Stiffelio à l'Opéra National du Rhin
© Klara Beck

Les voix séduisent par la justesse de leur expression et leur dynamisme. La soprano Hrachuhí Bassénz, qui tient au premier plan le rôle de Lina, est annoncée indisposée mais elle assurera sa partie tout en ménageant son instrument vocal. En réalité, à de rares exceptions dans quelques aigus au début, la fragilité intrinsèque du rôle s'accommode complètement de l'état physique de la chanteuse. Celle-ci conserve le pouvoir de susciter la pitié et une sorte d'identification du spectateur à son malheur. Son premier air (« Rodolfo... Oh Perdonate! ») est convaincant avec ses doux accents mélodiques, mélanges subtils d'amour et de remords. Les duos, d'abord avec son père puis avec l'amant qu'elle répudie à l'acte II, laissent éclater son immense désarroi. L'aveu libérateur, le retour à l'amour conjugal restant interdits par son milieu, la voix se fait suppliante tout en affirmant l'authenticité, la légitimité de son repentir.

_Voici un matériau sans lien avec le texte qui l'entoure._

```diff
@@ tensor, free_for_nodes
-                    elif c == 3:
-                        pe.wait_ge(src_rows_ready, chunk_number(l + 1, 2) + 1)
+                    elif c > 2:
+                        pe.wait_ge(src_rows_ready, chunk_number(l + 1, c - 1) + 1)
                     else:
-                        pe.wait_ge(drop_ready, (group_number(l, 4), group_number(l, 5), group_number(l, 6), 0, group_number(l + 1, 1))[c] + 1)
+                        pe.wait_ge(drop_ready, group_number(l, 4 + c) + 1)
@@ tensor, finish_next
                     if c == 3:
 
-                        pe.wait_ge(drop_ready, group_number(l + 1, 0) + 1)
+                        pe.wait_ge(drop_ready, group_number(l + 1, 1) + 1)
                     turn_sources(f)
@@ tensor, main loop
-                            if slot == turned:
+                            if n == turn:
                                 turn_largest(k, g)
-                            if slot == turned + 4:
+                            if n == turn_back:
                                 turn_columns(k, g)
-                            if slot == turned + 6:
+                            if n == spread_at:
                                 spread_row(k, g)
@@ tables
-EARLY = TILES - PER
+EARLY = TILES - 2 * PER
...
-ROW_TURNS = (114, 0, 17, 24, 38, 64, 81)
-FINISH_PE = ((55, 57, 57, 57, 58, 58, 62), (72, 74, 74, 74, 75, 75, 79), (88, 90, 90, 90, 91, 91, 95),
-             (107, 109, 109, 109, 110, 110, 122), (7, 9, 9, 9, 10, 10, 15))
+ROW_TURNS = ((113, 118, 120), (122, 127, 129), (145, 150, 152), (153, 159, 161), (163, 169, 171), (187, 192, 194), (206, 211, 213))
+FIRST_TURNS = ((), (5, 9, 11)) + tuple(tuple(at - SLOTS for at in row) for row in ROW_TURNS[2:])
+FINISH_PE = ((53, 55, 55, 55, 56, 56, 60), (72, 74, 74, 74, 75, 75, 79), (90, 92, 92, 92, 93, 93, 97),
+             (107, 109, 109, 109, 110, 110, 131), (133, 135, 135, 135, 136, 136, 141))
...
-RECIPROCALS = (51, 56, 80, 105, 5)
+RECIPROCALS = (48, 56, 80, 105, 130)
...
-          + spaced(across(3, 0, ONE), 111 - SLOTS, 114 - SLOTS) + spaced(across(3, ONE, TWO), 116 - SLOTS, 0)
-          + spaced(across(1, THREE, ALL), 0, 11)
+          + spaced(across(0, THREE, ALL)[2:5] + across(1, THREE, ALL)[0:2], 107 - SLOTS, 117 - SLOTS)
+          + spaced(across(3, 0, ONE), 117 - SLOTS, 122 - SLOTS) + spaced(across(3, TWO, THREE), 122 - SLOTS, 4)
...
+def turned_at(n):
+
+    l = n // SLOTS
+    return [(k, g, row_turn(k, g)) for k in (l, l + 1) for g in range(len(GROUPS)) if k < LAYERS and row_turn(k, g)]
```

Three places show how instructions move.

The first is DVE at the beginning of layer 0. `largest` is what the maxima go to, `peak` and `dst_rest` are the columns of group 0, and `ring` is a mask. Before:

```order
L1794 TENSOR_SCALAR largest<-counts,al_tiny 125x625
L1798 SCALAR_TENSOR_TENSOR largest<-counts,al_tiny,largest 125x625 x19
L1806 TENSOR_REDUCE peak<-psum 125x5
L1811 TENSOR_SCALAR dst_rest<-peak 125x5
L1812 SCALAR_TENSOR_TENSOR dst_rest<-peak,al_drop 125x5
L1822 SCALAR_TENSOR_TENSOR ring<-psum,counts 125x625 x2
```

Dario Solari est Stankar, le père de Lina, héraut convaincant, avec sa voix de baryton basse, des valeurs conservatrices, s'efforçant d'étouffer le scandale de l'adultère. Le timbre est chaud avec un vibrato qui pourrait cependant parfois être un peu moins prononcé. Port, assurance, clarté de la diction en font un personnage passionnant affrontant Stiffelio (acte I) puis l'amant qui a déshonoré sa fille et qu'il veut tuer (actes II et III). Les reproches adressés à Lina (« Lina, pensai che un angelo »), aux accents d'un Giorgio Germont, expriment de manière impressionnante la détresse de ce père bafoué dont l'honneur réclame vengeance. Le rôle de l'amant Raffaele se révèle assez ingrat car sa passion est réelle (quoique sans doute fugace) mais sa situation d'homme traqué l'empêche d'apparaître et de s'imposer au grand jour face à ses deux ennemis mortels, le père qui finira par le tuer et l'époux Stiffelio qui en a l'intention parfois. La voix et le jeu de scène de Tristan Blanchet dessinent cependant avec talent un personnage de résistant, d'un caractère souvent vélléitaire.

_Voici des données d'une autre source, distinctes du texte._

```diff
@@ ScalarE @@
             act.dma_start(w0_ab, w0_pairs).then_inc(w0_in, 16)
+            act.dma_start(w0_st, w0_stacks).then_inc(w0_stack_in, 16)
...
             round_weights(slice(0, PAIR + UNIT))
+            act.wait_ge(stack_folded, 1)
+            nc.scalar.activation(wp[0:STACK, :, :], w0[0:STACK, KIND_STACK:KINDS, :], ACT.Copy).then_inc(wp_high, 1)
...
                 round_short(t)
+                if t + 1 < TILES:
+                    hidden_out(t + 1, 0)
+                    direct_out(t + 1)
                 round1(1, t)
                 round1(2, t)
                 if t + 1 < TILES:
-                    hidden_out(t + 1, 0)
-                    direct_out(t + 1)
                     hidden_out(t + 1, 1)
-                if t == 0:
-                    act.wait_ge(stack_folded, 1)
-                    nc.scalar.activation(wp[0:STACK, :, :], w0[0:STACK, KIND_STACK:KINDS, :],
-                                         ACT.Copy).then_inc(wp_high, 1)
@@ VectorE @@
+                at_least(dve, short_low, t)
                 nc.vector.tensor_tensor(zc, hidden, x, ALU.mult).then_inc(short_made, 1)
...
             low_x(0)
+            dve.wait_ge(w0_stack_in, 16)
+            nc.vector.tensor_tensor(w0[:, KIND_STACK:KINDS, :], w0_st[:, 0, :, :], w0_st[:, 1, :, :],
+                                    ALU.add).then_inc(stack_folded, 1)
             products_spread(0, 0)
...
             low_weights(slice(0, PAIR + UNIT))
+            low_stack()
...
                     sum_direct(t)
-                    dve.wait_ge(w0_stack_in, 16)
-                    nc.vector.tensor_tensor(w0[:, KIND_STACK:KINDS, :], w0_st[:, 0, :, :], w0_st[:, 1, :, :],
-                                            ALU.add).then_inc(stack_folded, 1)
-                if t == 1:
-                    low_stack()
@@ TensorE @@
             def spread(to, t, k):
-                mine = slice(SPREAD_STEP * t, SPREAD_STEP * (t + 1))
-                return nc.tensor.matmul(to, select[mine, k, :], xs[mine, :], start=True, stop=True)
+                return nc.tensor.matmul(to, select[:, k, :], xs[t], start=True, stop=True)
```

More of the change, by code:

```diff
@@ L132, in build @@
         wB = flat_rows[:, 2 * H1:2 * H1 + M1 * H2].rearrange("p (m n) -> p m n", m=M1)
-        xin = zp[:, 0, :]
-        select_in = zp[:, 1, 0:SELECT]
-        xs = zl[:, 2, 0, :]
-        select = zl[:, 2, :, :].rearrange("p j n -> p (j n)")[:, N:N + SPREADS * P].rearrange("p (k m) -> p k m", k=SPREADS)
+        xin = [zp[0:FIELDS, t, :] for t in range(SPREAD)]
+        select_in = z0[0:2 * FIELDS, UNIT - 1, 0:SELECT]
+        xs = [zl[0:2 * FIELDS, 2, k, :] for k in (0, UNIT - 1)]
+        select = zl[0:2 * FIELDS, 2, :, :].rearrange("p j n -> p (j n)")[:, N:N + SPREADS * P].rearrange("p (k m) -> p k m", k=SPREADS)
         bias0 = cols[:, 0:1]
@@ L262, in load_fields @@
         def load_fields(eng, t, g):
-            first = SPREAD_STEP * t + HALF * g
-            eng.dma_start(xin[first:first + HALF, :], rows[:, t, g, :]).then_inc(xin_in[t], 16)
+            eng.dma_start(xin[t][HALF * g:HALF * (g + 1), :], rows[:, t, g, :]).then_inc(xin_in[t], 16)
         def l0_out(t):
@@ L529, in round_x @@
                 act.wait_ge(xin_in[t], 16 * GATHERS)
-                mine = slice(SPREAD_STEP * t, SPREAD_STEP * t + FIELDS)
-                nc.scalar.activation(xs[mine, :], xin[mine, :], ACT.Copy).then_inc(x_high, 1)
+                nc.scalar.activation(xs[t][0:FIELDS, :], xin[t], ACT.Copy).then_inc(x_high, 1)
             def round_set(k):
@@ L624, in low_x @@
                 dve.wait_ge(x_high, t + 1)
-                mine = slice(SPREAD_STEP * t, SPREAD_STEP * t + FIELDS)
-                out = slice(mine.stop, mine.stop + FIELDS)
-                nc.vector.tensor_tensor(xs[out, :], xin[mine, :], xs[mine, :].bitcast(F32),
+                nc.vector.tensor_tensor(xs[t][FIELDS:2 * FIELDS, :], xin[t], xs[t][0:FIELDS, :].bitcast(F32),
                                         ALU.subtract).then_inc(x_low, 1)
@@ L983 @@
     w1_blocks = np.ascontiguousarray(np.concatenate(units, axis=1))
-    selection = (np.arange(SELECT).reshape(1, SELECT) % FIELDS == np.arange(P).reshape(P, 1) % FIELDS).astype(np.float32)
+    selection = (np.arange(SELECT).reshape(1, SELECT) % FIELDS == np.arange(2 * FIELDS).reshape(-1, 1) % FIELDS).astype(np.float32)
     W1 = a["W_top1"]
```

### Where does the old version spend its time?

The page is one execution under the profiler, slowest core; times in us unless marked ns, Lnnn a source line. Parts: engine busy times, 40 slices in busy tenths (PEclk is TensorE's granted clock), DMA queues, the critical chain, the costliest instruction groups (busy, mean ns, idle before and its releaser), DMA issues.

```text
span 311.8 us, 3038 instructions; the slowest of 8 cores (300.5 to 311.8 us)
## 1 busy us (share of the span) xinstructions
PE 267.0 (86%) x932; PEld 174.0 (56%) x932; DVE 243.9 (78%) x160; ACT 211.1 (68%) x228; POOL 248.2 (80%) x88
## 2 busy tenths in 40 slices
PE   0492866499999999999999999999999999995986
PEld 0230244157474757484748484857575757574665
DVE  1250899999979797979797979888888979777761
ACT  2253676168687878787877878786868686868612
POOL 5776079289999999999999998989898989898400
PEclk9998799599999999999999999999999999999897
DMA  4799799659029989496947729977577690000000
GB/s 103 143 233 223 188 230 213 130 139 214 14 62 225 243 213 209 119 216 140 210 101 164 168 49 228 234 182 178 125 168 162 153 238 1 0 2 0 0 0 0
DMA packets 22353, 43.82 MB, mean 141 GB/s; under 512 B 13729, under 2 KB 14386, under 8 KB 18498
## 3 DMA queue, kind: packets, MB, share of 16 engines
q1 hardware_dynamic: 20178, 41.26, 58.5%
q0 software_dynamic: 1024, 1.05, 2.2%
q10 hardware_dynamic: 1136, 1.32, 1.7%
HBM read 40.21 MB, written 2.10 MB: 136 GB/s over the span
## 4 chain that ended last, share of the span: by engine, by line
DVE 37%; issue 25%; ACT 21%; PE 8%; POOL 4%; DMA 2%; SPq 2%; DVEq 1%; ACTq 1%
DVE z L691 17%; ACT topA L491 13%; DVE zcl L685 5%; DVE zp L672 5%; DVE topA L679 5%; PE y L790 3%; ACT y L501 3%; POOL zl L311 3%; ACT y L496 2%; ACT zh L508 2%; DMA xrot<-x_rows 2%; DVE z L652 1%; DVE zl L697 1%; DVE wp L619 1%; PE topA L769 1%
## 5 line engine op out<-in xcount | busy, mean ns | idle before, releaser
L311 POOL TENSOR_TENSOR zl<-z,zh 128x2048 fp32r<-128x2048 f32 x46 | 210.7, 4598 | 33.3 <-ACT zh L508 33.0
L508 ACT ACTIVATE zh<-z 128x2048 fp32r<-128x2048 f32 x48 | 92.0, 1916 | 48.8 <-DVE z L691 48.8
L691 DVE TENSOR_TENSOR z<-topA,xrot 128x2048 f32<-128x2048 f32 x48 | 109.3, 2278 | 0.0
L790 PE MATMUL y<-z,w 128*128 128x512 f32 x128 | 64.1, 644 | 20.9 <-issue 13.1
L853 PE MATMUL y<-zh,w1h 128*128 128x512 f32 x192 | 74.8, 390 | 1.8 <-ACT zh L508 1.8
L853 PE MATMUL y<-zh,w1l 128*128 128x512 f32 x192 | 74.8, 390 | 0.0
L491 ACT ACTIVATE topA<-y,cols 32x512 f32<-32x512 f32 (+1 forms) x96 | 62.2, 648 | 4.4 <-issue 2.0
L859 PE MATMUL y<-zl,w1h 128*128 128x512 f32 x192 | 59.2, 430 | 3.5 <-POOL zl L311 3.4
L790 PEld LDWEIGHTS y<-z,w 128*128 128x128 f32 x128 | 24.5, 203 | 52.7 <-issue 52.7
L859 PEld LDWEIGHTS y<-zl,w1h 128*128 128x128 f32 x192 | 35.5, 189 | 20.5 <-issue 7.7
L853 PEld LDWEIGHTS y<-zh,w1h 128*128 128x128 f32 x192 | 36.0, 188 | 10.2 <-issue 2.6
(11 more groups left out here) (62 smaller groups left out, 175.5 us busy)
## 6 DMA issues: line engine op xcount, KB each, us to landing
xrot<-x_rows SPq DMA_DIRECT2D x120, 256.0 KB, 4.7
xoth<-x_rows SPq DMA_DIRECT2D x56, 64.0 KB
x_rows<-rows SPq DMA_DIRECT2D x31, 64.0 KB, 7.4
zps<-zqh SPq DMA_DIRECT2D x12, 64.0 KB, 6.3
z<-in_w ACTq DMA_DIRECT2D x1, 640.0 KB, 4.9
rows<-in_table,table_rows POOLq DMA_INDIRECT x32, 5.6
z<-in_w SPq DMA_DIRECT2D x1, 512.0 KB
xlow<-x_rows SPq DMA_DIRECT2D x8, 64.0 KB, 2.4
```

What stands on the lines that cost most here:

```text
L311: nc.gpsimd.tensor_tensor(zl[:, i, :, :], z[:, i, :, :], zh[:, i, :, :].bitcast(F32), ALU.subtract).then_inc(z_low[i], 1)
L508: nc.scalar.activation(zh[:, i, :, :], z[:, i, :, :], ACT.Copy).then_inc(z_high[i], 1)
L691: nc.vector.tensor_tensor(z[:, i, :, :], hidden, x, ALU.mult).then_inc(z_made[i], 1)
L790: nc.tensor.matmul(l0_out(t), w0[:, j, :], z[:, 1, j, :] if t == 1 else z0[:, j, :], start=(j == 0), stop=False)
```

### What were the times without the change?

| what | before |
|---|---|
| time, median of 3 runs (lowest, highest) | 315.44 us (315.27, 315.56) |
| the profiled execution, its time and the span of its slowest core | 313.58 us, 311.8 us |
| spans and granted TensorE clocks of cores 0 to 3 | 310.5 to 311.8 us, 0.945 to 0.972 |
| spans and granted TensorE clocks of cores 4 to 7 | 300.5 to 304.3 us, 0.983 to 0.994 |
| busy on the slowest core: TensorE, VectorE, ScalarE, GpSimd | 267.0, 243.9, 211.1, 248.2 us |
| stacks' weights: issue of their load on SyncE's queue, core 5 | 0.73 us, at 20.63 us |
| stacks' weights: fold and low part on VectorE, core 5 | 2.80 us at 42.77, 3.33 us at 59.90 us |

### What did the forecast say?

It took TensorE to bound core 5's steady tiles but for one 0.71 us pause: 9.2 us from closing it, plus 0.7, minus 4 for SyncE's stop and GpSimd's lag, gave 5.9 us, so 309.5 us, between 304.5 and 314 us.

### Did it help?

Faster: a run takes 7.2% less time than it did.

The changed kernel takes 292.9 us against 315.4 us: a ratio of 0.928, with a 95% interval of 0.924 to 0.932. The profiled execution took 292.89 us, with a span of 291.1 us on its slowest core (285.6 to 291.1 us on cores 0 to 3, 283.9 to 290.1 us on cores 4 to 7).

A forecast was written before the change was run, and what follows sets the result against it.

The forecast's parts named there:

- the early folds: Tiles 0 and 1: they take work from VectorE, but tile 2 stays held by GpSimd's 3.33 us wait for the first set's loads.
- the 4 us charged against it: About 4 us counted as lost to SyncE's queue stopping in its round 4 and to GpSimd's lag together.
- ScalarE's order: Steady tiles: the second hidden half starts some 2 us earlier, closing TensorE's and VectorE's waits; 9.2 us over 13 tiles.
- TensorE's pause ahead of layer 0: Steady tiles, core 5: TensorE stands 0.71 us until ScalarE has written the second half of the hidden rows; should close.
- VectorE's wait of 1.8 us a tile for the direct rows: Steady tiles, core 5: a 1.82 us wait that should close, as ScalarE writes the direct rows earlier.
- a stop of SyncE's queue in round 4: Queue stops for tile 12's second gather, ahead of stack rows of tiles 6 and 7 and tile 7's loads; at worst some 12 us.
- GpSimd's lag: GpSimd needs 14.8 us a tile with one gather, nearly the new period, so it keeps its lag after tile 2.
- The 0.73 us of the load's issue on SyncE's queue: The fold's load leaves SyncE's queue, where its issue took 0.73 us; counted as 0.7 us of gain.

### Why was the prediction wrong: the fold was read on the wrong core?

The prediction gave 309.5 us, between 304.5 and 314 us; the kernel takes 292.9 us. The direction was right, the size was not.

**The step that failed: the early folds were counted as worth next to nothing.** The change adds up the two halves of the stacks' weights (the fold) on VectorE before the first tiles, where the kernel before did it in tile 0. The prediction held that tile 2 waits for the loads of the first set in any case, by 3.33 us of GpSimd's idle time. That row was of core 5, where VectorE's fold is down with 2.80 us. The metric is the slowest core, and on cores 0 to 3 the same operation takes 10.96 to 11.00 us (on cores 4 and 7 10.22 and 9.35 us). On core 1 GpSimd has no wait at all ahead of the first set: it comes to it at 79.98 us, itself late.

Stiffelio à l'Opéra National du Rhin
© Klara Beck

Le rôle de composition du sage Jorg est réussi. Assuré par la belle basse Önay Köse, hiératique et sectaire à souhait, il se tient cérémonieux et complice au côté du rôle-titre. Celui-ci est confié à Jonathan Tetelman. Sans la moindre faiblesse, le ténor impressionne par son aisance technique à toutes les hauteurs d'une tessiture étendue, sa puissance vocale soigneusement contrôlée et son jeu endossant avec un naturel extraordinaire des états d'âme totalement opposés, depuis l'accès de fureur qui le saisit à propos de la lettre découverte à la fin du premier acte jusque dans le finale de l'opéra qui scelle, avec les autres chanteurs et les chœurs, le pardon.